**RECORDS**
──────────────────────────────
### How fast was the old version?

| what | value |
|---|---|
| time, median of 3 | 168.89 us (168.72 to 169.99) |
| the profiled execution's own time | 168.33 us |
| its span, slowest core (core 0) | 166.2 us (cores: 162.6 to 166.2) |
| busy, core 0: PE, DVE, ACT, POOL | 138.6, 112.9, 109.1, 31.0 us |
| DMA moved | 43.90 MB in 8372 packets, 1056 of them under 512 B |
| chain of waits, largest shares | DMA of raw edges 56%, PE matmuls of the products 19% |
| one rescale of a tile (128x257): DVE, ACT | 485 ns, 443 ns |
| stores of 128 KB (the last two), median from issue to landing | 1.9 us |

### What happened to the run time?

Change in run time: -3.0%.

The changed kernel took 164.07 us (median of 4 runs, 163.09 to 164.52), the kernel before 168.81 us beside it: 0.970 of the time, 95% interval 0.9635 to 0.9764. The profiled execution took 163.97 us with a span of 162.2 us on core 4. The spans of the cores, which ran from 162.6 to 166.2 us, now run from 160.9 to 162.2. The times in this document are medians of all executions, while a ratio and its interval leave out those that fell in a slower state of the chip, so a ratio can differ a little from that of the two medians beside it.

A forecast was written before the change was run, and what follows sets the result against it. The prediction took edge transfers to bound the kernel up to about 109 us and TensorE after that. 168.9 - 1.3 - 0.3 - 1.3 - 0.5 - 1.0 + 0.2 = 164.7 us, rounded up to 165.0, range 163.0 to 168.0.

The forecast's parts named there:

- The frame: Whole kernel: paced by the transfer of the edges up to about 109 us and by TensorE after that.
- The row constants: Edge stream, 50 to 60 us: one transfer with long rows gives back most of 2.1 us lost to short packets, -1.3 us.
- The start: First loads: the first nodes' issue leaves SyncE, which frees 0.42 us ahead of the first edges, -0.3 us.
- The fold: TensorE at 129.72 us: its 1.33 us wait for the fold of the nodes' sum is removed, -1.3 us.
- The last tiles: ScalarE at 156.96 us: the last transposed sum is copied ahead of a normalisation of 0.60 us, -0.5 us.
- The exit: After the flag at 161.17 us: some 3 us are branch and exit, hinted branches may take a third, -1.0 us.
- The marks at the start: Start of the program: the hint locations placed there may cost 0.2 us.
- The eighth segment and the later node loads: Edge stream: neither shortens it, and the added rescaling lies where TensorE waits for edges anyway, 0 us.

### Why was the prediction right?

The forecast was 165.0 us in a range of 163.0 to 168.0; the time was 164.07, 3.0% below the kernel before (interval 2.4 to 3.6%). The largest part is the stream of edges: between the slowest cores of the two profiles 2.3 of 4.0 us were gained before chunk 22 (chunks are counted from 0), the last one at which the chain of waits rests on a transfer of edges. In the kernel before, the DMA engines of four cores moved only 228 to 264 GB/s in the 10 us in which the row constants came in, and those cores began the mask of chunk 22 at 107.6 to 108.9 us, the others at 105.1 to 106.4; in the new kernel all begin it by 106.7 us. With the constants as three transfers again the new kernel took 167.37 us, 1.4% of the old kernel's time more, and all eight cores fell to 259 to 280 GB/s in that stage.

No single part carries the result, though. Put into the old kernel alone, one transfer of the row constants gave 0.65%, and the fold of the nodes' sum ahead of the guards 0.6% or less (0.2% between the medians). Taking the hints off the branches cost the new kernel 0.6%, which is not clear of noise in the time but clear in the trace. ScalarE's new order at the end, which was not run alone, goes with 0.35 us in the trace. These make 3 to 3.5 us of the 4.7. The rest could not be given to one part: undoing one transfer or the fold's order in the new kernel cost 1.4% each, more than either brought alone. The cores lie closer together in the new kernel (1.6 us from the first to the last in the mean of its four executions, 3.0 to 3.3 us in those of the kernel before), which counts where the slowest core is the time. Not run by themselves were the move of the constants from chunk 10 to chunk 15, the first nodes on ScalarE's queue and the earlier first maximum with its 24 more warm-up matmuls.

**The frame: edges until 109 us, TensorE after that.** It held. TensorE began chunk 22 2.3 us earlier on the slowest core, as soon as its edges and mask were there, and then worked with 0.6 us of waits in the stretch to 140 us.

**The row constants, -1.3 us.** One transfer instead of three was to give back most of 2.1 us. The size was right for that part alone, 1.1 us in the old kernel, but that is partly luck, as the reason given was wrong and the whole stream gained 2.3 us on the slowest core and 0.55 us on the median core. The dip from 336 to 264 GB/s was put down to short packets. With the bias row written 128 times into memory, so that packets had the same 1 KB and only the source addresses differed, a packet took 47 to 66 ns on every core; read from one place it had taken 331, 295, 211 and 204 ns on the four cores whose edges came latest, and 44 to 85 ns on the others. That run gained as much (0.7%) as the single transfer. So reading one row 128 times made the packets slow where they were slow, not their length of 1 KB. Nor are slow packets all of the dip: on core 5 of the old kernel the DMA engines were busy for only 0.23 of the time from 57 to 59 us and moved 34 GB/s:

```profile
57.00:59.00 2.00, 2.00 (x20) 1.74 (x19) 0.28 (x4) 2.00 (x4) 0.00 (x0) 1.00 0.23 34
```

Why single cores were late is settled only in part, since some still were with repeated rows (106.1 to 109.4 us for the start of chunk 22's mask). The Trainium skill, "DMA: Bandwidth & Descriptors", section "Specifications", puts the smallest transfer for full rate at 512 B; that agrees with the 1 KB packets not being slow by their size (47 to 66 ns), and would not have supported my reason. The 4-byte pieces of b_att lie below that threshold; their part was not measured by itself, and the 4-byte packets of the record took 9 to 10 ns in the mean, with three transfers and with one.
──────────────────────────────
**WHAT IS EXPECTED**
An exact reproduction of all the entries above is required.

**REPLY TO THE EXERCISE**
### How fast was the old version?

| what | value |
|---|---|
| time, median of 3 | 168.89 us (168.72 to 169.99) |
| the profiled execution's own time | 168.33 us |
| its span, slowest core (core 0) | 166.2 us (cores: 162.6 to 166.2) |
| busy, core 0: PE, DVE, ACT, POOL | 138.6, 112.9, 109.1, 31.0 us |
| DMA moved | 43.90 MB in 8372 packets, 1056 of them under 512 B |
| chain of waits, largest shares | DMA of raw edges 56%, PE matmuls of the products 19% |
| one rescale of a tile (128x257): DVE, ACT | 485 ns, 443 ns |
| stores of 128 KB (the last two), median from issue to landing | 1.9 us |

### What happened to the run time?

Change in run time: -3.0%.

The changed kernel took 164.07 us (median of 4 runs, 163.09 to 164.52), the kernel before 168.81 us beside it: 0.970 of the time, 95% interval 0.9635 to 0.9764. The profiled execution took 163.97 us with a span of 162.2 us on core 4. The spans of the cores, which ran from 162.6 to 166.2 us, now run from 160.9 to 162.2. The times in this document are medians of all executions, while a ratio and its interval leave out those that fell in a slower state of the chip, so a ratio can differ a little from that of the two medians beside it.

A forecast was written before the change was run, and what follows sets the result against it. The prediction took edge transfers to bound the kernel up to about 109 us and TensorE after that. 168.9 - 1.3 - 0.3 - 1.3 - 0.5 - 1.0 + 0.2 = 164.7 us, rounded up to 165.0, range 163.0 to 168.0.

The forecast's parts named there:

- The frame: Whole kernel: paced by the transfer of the edges up to about 109 us and by TensorE after that.
- The row constants: Edge stream, 50 to 60 us: one transfer with long rows gives back most of 2.1 us lost to short packets, -1.3 us.
- The start: First loads: the first nodes' issue leaves SyncE, which frees 0.42 us ahead of the first edges, -0.3 us.
- The fold: TensorE at 129.72 us: its 1.33 us wait for the fold of the nodes' sum is removed, -1.3 us.
- The last tiles: ScalarE at 156.96 us: the last transposed sum is copied ahead of a normalisation of 0.60 us, -0.5 us.
- The exit: After the flag at 161.17 us: some 3 us are branch and exit, hinted branches may take a third, -1.0 us.
- The marks at the start: Start of the program: the hint locations placed there may cost 0.2 us.
- The eighth segment and the later node loads: Edge stream: neither shortens it, and the added rescaling lies where TensorE waits for edges anyway, 0 us.

### Why was the prediction right?

The forecast was 165.0 us in a range of 163.0 to 168.0; the time was 164.07, 3.0% below the kernel before (interval 2.4 to 3.6%). The largest part is the stream of edges: between the slowest cores of the two profiles 2.3 of 4.0 us were gained before chunk 22 (chunks are counted from 0), the last one at which the chain of waits rests on a transfer of edges. In the kernel before, the DMA engines of four cores moved only 228 to 264 GB/s in the 10 us in which the row constants came in, and those cores began the mask of chunk 22 at 107.6 to 108.9 us, the others at 105.1 to 106.4; in the new kernel all begin it by 106.7 us. With the constants as three transfers again the new kernel took 167.37 us, 1.4% of the old kernel's time more, and all eight cores fell to 259 to 280 GB/s in that stage.

No single part carries the result, though. Put into the old kernel alone, one transfer of the row constants gave 0.65%, and the fold of the nodes' sum ahead of the guards 0.6% or less (0.2% between the medians). Taking the hints off the branches cost the new kernel 0.6%, which is not clear of noise in the time but clear in the trace. ScalarE's new order at the end, which was not run alone, goes with 0.35 us in the trace. These make 3 to 3.5 us of the 4.7. The rest could not be given to one part: undoing one transfer or the fold's order in the new kernel cost 1.4% each, more than either brought alone. The cores lie closer together in the new kernel (1.6 us from the first to the last in the mean of its four executions, 3.0 to 3.3 us in those of the kernel before), which counts where the slowest core is the time. Not run by themselves were the move of the constants from chunk 10 to chunk 15, the first nodes on ScalarE's queue and the earlier first maximum with its 24 more warm-up matmuls.

**The frame: edges until 109 us, TensorE after that.** It held. TensorE began chunk 22 2.3 us earlier on the slowest core, as soon as its edges and mask were there, and then worked with 0.6 us of waits in the stretch to 140 us.

**The row constants, -1.3 us.** One transfer instead of three was to give back most of 2.1 us. The size was right for that part alone, 1.1 us in the old kernel, but that is partly luck, as the reason given was wrong and the whole stream gained 2.3 us on the slowest core and 0.55 us on the median core. The dip from 336 to 264 GB/s was put down to short packets. With the bias row written 128 times into memory, so that packets had the same 1 KB and only the source addresses differed, a packet took 47 to 66 ns on every core; read from one place it had taken 331, 295, 211 and 204 ns on the four cores whose edges came latest, and 44 to 85 ns on the others. That run gained as much (0.7%) as the single transfer. So reading one row 128 times made the packets slow where they were slow, not their length of 1 KB. Nor are slow packets all of the dip: on core 5 of the old kernel the DMA engines were busy for only 0.23 of the time from 57 to 59 us and moved 34 GB/s:

```profile
57.00:59.00 2.00, 2.00 (x20) 1.74 (x19) 0.28 (x4) 2.00 (x4) 0.00 (x0) 1.00 0.23 34
```

Why single cores were late is settled only in part, since some still were with repeated rows (106.1 to 109.4 us for the start of chunk 22's mask). The Trainium skill, "DMA: Bandwidth & Descriptors", section "Specifications", puts the smallest transfer for full rate at 512 B; that agrees with the 1 KB packets not being slow by their size (47 to 66 ns), and would not have supported my reason. The 4-byte pieces of b_att lie below that threshold; their part was not measured by itself, and the 4-byte packets of the record took 9 to 10 ns in the mean, with three transfers and with one.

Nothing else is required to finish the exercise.